Regardless of the reasons behind your child’s shyness, here are some things you can do to help foster healthy social skills and to make your child feel more comfortable around others.
New situations and meeting new people can be hard for shy children. They will need a little more time to adjust to new things. Don’t push it, but be supportive and encouraging as they take things at their own pace. For example, if you have signed your daughter up for a dance class you may have to help her gradually get used to staying there by herself.
Give your child plenty of opportunities to practice social skills. Simple things like having your child pay the cashier or ordering a meal at a restaurant will help build confidence. Don’t avoid taking shy children to new places. Being exposed to new things will help them build up confidence and get used to change.
Another way to practice social skills is by setting up playgroups. Try to tailor the group to fit your child. For example, invite children over who you think will help draw your child out. The size of the playgroup can also help. Some children do better with a larger group where they can blend in, but others may do better with smaller groups that aren’t so intimidating. Meeting other children will also help build friendships. Shy children do better when they have a few friends they can rely on.
Role-playing can also be helpful. Teach your children how to pay compliments, join a group conversation, meet new people, ask for help, cope with criticism, use humor, stick up for themselves, share, and show appreciation.
Instead of fixating on what your child is doing wrong, focus on successes—even the smalls ones. If your child does struggle with something, take a moment to talk constructively about things to try next time. Don’t just give all the answers, but give your child a chance to think of solutions.
Afterward, move on and focus on future successes. Letting your child dwell on past failures will only make it harder to behave confidently later.
It helps to know that you aren’t the only one struggling with something. Share with your child times when you may have felt shy and what you did to overcome it.
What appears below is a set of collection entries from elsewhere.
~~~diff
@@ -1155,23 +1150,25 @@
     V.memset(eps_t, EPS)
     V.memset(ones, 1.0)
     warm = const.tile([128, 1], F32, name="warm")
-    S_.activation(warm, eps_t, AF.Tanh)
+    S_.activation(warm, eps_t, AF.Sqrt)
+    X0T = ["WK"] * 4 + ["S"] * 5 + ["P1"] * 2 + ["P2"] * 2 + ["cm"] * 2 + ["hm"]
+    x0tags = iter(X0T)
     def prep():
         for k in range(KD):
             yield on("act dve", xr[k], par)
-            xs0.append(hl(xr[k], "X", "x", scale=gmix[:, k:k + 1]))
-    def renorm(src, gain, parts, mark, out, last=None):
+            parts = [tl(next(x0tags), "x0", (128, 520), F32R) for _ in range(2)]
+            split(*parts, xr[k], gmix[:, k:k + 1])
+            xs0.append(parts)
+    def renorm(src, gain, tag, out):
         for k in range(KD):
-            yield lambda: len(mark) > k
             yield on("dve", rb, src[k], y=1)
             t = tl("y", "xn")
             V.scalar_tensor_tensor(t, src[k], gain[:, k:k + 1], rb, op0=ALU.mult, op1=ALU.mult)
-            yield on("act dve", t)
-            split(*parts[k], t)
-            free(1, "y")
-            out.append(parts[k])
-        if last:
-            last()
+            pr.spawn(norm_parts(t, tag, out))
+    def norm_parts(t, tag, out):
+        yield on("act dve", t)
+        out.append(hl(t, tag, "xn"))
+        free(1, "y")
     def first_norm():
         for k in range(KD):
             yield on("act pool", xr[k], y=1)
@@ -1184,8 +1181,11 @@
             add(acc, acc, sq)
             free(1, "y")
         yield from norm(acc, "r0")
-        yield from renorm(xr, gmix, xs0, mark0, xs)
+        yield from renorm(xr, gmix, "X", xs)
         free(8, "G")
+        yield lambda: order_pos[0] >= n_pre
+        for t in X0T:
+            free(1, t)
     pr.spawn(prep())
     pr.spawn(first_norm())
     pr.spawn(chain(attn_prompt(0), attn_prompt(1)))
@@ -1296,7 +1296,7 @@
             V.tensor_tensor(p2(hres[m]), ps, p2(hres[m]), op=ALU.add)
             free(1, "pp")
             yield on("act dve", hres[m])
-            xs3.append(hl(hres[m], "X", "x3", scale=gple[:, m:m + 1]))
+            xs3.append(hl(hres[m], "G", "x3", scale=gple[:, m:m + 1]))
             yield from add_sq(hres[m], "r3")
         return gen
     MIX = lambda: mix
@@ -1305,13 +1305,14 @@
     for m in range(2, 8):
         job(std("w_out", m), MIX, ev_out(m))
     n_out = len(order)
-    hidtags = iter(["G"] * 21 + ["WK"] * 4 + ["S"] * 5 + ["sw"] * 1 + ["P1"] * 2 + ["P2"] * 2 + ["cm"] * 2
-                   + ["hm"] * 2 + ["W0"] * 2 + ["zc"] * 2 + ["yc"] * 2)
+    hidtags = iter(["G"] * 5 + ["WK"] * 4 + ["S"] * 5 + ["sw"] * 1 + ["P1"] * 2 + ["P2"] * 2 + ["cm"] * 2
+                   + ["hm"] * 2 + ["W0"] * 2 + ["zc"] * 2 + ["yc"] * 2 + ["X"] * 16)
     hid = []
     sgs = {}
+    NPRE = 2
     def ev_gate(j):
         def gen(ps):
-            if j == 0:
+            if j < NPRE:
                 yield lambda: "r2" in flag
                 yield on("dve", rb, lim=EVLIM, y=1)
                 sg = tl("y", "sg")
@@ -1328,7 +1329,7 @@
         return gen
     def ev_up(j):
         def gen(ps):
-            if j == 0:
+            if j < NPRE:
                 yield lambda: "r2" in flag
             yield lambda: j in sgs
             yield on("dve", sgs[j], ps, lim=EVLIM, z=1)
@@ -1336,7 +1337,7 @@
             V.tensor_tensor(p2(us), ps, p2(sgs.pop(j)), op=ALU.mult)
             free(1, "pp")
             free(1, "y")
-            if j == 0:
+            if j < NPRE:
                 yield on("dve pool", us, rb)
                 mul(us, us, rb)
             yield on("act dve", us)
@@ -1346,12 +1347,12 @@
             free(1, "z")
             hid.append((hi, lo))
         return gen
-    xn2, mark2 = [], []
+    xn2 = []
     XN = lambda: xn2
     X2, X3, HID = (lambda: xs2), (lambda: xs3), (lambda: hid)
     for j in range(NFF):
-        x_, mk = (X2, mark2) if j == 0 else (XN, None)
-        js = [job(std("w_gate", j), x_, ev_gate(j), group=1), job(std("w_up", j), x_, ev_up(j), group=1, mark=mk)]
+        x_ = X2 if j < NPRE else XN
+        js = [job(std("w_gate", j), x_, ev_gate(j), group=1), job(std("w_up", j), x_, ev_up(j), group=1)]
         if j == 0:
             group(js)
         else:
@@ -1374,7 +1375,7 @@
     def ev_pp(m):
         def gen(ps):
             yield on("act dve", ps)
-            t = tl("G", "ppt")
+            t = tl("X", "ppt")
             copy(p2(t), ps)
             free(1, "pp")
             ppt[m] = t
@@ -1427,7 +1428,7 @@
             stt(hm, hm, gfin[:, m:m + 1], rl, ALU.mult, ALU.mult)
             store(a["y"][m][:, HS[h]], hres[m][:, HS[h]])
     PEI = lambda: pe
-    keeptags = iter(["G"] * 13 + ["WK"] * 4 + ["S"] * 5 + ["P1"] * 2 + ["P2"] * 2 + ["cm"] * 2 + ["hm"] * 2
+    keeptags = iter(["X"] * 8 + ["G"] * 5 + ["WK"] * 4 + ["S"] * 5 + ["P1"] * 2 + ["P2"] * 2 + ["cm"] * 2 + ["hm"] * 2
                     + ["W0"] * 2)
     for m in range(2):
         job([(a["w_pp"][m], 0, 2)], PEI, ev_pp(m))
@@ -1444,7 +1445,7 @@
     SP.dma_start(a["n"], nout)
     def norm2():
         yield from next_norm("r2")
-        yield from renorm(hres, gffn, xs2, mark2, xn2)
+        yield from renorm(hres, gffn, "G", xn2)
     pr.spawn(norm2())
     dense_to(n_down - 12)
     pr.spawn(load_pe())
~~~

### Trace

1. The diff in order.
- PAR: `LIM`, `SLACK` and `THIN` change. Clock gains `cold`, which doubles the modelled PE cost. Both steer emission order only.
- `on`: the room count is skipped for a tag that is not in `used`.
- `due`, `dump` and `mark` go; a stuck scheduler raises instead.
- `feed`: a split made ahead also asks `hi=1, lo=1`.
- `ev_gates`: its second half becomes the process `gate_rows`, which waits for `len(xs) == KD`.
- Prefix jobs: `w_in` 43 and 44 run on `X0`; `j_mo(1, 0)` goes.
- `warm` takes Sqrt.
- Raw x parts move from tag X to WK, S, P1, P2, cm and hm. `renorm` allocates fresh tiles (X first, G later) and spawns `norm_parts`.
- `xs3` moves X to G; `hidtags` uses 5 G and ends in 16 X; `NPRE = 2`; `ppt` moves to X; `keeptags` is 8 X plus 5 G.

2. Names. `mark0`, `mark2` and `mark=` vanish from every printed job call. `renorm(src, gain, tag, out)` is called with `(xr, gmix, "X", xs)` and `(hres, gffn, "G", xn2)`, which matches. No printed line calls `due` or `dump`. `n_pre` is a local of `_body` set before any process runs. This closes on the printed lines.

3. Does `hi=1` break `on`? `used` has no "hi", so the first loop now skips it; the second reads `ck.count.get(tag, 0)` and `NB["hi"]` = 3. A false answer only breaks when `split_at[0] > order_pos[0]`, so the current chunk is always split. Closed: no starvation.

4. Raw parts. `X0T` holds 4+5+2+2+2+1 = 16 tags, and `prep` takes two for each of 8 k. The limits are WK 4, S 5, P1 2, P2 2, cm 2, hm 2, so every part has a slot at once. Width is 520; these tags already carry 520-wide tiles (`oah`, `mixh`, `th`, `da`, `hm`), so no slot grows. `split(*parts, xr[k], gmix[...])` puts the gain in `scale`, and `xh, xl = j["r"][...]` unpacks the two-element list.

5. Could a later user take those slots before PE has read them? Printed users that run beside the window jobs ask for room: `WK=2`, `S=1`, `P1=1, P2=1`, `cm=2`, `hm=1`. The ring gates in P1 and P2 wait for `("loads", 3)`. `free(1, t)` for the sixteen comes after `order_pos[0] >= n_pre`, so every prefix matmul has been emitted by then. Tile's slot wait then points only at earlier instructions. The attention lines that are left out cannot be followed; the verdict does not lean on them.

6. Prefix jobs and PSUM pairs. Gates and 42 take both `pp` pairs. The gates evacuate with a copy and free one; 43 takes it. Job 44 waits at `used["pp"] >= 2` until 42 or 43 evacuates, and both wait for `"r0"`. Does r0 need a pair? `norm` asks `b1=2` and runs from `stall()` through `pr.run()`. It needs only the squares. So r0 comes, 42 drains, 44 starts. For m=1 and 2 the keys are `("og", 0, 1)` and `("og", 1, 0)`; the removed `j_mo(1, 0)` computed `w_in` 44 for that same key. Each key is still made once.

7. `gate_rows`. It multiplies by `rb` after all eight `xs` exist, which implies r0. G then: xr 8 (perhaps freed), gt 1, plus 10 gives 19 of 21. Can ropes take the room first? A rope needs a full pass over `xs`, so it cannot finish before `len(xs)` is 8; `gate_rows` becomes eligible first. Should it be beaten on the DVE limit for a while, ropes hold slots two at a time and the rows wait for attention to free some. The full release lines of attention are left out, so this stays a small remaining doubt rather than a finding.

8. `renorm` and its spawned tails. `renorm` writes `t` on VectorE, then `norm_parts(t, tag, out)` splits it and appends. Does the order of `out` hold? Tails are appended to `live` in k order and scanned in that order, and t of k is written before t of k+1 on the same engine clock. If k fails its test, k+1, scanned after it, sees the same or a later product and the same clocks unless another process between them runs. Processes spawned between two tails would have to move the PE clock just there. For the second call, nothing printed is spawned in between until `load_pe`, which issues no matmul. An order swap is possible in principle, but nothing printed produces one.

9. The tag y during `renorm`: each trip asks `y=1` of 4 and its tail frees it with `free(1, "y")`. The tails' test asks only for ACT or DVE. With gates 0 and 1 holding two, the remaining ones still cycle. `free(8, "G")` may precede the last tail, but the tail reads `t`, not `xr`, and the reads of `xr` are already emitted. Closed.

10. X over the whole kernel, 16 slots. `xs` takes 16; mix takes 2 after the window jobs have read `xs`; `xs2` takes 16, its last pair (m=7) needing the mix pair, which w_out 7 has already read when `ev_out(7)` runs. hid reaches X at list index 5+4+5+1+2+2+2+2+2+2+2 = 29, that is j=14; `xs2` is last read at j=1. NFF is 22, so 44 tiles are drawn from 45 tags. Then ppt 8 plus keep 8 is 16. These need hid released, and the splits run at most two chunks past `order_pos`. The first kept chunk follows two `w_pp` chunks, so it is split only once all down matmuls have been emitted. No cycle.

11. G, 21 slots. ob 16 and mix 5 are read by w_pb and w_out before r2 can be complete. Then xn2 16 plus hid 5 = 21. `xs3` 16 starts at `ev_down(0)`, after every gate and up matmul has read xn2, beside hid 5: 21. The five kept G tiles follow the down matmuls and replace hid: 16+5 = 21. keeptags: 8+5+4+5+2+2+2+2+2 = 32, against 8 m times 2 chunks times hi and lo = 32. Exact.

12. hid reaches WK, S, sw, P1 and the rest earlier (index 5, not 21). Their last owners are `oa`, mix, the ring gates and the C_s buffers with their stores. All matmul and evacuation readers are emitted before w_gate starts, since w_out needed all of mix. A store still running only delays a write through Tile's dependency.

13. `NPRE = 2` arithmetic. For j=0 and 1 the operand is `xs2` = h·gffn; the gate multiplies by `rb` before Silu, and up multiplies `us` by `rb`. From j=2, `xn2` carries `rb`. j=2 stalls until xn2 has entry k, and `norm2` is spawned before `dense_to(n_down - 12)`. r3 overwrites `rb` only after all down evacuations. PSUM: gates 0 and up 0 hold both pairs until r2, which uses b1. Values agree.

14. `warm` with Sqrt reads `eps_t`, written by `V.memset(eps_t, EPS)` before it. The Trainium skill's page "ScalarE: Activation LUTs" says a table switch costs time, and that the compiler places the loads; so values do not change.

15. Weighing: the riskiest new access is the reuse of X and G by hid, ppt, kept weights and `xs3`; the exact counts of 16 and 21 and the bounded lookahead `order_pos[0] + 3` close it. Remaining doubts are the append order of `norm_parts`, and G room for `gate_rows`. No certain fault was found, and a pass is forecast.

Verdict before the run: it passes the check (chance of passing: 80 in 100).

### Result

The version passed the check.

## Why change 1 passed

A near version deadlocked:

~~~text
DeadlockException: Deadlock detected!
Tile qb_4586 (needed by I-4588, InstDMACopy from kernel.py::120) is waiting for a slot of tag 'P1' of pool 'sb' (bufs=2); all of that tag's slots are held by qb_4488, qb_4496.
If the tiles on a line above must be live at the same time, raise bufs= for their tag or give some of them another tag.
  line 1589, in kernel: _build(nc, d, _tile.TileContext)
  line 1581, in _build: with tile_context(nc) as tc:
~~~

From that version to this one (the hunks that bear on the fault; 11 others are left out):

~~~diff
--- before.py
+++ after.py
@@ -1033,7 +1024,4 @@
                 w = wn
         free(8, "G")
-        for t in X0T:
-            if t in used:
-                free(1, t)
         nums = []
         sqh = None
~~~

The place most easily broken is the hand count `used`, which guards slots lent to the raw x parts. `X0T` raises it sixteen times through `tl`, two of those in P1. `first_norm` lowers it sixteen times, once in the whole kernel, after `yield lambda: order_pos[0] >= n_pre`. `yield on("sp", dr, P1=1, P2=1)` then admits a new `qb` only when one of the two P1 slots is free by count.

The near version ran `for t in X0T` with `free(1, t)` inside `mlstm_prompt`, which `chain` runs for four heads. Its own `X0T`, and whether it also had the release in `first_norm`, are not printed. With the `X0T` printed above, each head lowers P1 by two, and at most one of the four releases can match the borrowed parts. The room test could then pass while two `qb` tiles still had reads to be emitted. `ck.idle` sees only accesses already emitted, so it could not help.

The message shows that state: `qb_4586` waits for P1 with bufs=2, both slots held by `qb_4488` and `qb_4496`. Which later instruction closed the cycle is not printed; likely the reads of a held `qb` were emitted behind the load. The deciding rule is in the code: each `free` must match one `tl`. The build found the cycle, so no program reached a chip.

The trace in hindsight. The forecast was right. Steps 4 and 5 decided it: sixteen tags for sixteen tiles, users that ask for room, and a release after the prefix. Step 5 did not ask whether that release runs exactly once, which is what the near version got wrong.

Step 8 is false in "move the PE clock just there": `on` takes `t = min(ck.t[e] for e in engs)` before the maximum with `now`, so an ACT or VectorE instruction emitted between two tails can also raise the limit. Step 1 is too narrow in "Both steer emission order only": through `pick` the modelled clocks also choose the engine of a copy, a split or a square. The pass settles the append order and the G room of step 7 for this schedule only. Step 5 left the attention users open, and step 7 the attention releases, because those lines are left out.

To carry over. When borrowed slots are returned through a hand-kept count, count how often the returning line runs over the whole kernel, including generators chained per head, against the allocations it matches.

Children look to their parents for social cues. When children see that their parents are nervous around others, they will naturally assume that there is something to be nervous about. If you are shy yourself, you and your child can work on being more outgoing together. In fact, the best way to learn is by teaching others. You can be each other’s coaches!
On the other hand, if you are naturally outgoing, be sure that you are not dominating conversations. Shy children need a little more time to speak up. And avoid the temptation to rescue your child from an uncomfortable situation too soon. They need time to build up coping mechanisms.
Sometimes the only thing shy children need is a little time to process things. If you are getting ready for the first day of school, it might help your child to see the classroom and meet the teacher first. Getting early to parties can also help your child get used to the new location and the children as they gradually show up. If you can, find a “job” to help distract them. It might be handing out food at a party or setting up chairs.
Don’t call your child shy or allow others to. Labels can become a self-fulfilling prophecy. Labeling children as shy gives them permission to stay in their shell and to continue to act shy. It can also make children feel like there is something wrong with them.
Even if you privately wish your child was more outgoing, learn to embrace your child’s personality. Remember, there are many wonderful things that come from parenting a child who is more independent, focused, and thoughtful.
Let your child know that it is okay to be shy. Respect their temperament and let them be themselves. Your goal is not to change them, but to teach them life skills.
Sometimes the only reason children feel bad about being shy is because everybody expects them to be different. It is important for children to know that they are loved just the way there are. Once children no longer feel pressured to be somebody else, they can become more self-confident about who they are. This confidence will allow them to behave more confidently around others.